I’ve found what appear to be four omissions, inconsistencies or errors in the C4W4 “What are deep ConvNets learning?” lecture video in the (Neural Style Transfer section) slide 2. However, it’s rare to have four such issues on one slide so I very much welcome a sanity check. Can anyone help? Thanks!
“Units” of the ConvNet layer 1 are referred to a few times here on slide 2 and it is essential to understand what they are to comprehend this slide. However, I do not recall them being defined in any of the DLS courses. A large Stack Exchange thread quoting this course has emerged (neural networks - definition of "hidden unit" in a ConvNet - Cross Validated). I believe the most concise definition is that a “unit” of layer 1 of this ConvNet is a single filter of dimension 115x115x3, of which there are 96 in layer 1 here. Is this correct?
Number of patches visualized. Ng chooses to plot exactly nine image patches, but it is not explained where nine comes from and numbers matter a lot in this course, especially when they are visualized. Is nine an arbitrary choice? If not, why not?
“Seeing” the network. Ng says that “a hidden unit in layer 1, will see only a relatively small portion of the neural network.” But a hidden unit in layer 1 doesn’t see any of the network. It sees input images on which it operates, one position at a time. Correct?
Image patch size. Ng also says “And so if you visualize, if you plot what activated unit’s activation, it makes makes sense to plot just a small image patches, because all of the image that that particular unit sees.” This makes intuitive sense. However, in this particular example, backsolving for the size of the layer 1 filters suggests that each of the 96 filters is 115x115x3 which is over half the input image size. This is not “small.” Further, each of the nine example patches shown seems to be of significantly lower resolution than 115x115. I’m guessing there is an error here where the layer 1 filters are intended to be of small planar dimensions (say 17x17) but accidentally were made 115x115 which is over half the input image dimension.
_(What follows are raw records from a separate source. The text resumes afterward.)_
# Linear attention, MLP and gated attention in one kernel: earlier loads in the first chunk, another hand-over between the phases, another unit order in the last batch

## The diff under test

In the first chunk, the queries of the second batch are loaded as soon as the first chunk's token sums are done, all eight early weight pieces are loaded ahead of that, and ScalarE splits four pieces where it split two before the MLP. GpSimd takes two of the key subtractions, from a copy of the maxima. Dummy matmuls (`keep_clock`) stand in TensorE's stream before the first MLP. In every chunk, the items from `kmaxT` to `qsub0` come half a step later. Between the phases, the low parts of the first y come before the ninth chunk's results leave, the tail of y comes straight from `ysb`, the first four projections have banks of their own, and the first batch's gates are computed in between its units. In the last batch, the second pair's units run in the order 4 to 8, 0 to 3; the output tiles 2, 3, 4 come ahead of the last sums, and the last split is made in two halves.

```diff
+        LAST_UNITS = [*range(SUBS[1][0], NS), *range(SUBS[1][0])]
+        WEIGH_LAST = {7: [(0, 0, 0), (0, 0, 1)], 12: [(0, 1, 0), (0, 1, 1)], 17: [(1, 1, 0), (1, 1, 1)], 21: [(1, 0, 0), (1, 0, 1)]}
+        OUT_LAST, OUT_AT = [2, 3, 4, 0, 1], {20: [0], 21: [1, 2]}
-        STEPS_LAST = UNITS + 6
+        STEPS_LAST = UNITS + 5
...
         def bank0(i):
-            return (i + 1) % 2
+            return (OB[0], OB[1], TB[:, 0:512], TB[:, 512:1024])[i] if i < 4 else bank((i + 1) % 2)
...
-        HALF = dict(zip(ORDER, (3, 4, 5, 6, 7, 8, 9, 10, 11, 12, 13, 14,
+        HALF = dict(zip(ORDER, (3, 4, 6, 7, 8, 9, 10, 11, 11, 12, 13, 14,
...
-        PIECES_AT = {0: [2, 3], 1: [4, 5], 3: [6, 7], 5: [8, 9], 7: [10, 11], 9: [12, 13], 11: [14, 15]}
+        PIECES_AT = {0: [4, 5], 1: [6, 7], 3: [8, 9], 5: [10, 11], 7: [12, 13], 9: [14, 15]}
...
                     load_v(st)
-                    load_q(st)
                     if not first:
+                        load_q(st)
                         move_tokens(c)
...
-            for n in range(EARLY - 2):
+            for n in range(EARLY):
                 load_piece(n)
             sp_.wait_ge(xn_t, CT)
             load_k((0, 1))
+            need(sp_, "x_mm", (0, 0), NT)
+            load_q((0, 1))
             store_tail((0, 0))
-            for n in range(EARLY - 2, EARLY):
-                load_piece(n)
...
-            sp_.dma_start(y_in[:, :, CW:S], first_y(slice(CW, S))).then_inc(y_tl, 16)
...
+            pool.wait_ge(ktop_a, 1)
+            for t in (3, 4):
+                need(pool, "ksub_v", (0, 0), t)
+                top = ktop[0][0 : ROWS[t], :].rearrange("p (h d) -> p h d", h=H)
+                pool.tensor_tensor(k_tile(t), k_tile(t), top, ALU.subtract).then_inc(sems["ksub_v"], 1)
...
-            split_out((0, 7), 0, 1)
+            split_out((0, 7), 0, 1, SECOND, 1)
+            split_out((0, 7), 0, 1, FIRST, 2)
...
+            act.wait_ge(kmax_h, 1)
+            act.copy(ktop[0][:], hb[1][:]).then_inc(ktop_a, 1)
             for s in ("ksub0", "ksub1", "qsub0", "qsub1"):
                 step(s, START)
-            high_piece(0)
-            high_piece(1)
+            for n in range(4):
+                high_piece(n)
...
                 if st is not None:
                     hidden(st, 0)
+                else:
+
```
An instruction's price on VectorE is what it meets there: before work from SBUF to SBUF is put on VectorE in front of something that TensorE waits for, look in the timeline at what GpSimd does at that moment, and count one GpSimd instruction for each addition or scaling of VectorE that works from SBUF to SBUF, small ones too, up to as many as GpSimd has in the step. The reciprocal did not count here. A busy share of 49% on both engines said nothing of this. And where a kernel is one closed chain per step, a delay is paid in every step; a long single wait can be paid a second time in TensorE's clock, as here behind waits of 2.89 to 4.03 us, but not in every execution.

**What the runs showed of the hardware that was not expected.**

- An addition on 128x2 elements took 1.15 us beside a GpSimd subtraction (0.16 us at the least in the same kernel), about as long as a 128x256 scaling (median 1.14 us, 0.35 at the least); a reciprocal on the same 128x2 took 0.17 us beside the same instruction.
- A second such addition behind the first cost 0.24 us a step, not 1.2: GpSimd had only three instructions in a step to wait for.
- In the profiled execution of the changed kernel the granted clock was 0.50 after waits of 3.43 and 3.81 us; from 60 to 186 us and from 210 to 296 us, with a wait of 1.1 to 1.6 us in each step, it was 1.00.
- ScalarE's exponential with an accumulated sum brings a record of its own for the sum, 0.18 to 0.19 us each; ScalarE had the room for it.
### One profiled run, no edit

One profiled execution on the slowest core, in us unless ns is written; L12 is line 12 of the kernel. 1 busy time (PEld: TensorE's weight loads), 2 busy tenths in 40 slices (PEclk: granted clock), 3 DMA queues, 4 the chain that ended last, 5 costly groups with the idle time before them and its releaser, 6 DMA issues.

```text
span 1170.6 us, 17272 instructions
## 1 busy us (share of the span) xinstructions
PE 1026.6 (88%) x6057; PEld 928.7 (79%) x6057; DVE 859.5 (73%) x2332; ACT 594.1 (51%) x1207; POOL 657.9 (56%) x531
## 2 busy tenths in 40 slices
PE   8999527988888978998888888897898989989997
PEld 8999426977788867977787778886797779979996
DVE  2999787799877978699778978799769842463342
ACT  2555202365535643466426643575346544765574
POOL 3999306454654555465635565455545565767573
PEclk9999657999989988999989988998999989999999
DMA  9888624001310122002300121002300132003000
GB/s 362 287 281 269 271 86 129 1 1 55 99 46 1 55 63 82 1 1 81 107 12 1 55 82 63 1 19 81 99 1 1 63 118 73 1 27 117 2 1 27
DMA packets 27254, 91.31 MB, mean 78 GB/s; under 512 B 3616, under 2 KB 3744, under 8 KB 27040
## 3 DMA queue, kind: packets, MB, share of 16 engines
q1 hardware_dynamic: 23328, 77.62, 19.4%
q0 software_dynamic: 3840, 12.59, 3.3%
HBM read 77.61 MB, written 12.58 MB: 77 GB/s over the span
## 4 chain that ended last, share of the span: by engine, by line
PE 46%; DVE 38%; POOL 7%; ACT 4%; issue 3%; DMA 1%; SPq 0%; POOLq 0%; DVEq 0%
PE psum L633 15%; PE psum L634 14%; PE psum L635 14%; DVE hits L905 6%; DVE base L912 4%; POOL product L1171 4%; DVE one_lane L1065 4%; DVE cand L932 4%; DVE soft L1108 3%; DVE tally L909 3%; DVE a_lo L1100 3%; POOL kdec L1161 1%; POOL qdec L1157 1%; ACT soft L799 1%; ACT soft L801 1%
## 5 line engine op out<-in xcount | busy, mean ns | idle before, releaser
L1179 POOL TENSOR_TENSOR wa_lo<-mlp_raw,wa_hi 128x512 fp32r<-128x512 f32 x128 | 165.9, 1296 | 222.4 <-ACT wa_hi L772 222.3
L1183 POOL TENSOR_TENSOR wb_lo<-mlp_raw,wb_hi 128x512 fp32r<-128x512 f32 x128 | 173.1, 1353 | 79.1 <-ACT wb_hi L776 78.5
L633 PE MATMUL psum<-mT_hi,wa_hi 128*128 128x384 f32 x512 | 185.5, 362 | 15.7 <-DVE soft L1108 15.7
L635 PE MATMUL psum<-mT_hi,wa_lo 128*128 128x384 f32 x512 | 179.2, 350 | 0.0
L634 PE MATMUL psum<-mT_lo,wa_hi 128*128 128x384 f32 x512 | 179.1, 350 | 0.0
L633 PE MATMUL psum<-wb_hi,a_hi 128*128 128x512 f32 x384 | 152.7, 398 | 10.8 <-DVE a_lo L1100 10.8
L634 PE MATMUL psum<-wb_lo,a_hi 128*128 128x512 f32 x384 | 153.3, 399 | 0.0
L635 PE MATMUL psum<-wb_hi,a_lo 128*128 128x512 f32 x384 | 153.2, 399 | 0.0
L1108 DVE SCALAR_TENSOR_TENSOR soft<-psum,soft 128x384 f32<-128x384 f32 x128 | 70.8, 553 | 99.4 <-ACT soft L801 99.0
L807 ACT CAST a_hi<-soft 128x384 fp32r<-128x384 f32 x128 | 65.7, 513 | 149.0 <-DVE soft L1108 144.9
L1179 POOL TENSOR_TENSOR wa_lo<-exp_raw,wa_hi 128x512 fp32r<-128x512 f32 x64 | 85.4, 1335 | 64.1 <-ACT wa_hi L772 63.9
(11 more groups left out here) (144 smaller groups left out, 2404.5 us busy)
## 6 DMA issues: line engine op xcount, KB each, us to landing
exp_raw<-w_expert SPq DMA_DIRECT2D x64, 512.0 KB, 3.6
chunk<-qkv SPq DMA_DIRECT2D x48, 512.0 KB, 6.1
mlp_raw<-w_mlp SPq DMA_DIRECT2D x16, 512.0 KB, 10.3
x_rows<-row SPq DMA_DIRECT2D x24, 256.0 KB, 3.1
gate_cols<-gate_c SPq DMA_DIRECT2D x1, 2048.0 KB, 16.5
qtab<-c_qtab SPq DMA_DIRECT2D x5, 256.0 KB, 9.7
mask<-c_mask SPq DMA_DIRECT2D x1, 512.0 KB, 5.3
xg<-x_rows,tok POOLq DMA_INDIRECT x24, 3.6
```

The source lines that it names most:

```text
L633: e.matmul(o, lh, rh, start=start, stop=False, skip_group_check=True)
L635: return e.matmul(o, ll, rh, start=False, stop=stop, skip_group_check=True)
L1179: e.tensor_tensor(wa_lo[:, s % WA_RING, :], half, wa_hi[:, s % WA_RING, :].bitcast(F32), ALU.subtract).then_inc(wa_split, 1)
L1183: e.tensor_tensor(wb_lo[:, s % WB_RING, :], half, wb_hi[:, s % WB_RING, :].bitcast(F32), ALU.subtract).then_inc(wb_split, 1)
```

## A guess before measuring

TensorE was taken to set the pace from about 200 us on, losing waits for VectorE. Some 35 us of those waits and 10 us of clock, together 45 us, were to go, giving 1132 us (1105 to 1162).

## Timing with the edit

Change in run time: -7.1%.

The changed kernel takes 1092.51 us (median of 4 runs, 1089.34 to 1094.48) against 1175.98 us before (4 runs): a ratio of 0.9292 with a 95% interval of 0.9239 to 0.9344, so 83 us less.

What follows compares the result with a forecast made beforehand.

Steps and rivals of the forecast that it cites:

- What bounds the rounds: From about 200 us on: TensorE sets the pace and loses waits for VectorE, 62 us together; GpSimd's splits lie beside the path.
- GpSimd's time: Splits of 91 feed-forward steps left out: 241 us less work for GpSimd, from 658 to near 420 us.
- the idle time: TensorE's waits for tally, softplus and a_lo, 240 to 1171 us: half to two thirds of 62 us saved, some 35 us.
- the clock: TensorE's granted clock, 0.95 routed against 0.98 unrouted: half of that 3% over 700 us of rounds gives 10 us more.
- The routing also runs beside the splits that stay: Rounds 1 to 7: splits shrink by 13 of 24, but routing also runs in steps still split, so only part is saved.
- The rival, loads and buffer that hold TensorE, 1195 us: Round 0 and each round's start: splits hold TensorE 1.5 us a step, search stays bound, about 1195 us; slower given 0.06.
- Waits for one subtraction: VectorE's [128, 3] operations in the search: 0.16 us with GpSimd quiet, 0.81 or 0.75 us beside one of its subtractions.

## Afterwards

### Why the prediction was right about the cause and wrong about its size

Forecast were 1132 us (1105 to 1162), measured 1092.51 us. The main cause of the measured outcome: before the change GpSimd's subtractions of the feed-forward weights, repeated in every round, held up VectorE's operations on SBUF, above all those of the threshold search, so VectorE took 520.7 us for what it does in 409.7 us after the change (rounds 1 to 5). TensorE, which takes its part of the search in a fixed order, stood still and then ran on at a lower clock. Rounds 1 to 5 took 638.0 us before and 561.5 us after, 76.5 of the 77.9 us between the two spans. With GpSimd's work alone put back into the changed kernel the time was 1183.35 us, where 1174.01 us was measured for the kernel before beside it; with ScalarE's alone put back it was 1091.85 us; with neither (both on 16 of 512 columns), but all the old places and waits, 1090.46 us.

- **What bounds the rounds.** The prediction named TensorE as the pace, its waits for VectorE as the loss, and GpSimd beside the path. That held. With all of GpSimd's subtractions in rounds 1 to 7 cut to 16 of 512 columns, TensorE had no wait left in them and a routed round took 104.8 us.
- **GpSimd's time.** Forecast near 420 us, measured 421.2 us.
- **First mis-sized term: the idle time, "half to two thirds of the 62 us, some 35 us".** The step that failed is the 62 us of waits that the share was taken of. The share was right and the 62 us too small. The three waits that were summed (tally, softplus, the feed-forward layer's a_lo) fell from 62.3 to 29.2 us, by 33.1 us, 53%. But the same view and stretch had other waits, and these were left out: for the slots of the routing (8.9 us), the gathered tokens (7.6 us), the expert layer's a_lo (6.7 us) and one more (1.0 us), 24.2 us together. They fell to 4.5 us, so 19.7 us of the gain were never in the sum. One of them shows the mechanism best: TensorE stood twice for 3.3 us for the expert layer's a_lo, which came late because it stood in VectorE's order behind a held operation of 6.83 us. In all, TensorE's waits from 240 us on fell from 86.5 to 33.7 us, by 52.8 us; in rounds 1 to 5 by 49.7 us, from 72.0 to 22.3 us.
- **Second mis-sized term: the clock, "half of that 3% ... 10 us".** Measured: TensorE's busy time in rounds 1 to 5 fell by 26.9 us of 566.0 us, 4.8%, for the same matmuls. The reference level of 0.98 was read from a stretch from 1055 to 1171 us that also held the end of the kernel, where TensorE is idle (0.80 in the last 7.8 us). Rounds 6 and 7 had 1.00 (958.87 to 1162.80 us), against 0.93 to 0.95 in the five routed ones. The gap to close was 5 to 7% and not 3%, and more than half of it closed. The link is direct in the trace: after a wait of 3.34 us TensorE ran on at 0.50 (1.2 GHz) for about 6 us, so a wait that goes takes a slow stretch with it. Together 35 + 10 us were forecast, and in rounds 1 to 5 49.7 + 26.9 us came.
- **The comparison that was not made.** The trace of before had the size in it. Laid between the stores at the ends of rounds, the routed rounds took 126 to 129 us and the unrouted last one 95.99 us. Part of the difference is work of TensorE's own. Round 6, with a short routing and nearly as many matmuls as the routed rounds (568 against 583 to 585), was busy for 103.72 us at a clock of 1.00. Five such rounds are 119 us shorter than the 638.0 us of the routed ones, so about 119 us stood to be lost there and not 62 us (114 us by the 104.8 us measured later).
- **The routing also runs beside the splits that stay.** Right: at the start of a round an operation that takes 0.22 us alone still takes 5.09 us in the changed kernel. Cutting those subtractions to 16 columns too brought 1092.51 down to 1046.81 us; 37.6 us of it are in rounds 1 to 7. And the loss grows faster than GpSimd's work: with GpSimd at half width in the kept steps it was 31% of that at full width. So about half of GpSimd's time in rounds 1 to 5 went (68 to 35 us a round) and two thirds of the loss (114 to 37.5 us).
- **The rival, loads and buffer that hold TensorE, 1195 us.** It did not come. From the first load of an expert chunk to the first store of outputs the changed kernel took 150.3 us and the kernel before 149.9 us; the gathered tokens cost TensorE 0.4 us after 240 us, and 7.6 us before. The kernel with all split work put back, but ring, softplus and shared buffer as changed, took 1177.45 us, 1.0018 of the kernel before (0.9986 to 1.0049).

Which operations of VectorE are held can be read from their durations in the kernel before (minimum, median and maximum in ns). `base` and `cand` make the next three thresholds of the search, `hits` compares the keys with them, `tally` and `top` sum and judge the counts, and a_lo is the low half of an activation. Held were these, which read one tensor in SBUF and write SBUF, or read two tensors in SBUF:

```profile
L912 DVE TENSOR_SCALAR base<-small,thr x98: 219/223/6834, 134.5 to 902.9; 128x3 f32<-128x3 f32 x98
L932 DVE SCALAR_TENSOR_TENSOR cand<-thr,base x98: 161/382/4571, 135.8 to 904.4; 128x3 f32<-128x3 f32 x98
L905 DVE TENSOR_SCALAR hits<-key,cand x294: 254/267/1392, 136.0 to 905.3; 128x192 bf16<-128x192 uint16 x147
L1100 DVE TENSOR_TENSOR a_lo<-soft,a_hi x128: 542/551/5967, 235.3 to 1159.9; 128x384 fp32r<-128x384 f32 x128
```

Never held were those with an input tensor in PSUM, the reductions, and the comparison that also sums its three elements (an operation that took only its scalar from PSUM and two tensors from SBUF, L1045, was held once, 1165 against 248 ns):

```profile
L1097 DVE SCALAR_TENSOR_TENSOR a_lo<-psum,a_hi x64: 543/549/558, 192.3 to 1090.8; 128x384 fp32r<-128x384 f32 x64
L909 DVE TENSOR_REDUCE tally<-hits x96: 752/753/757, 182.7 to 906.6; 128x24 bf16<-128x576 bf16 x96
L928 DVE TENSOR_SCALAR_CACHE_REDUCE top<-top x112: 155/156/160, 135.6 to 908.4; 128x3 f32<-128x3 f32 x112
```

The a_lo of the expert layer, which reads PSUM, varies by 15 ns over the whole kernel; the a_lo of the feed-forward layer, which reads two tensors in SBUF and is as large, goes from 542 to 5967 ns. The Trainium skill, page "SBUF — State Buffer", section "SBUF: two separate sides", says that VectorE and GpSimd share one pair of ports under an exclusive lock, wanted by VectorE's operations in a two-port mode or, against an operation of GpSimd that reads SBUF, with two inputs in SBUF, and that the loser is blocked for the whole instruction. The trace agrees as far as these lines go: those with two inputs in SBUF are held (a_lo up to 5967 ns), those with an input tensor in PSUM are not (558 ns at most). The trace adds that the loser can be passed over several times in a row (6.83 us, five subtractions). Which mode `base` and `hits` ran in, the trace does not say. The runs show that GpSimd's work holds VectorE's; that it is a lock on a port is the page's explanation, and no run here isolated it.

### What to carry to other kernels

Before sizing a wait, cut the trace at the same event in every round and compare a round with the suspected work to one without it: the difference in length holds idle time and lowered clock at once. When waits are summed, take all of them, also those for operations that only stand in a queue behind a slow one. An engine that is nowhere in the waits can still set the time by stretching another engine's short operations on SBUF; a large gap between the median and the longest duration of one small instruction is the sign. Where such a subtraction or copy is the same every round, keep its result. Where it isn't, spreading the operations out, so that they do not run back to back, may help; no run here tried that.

Is that right?
Number of units visualized. After showing 9 image patches for a single hidden unit, Ng repeats this exercise for an additional 8 units for a total of 9 units. However, there are 96 units, not 9, right? In this case, is the choice to visualize exactly 9 units also an arbitrary choice? If not, why not? Further is the choice of the number 9 for both image patches and units (patches and units are different) a coincidence? (Assuming so but want to sanity check.)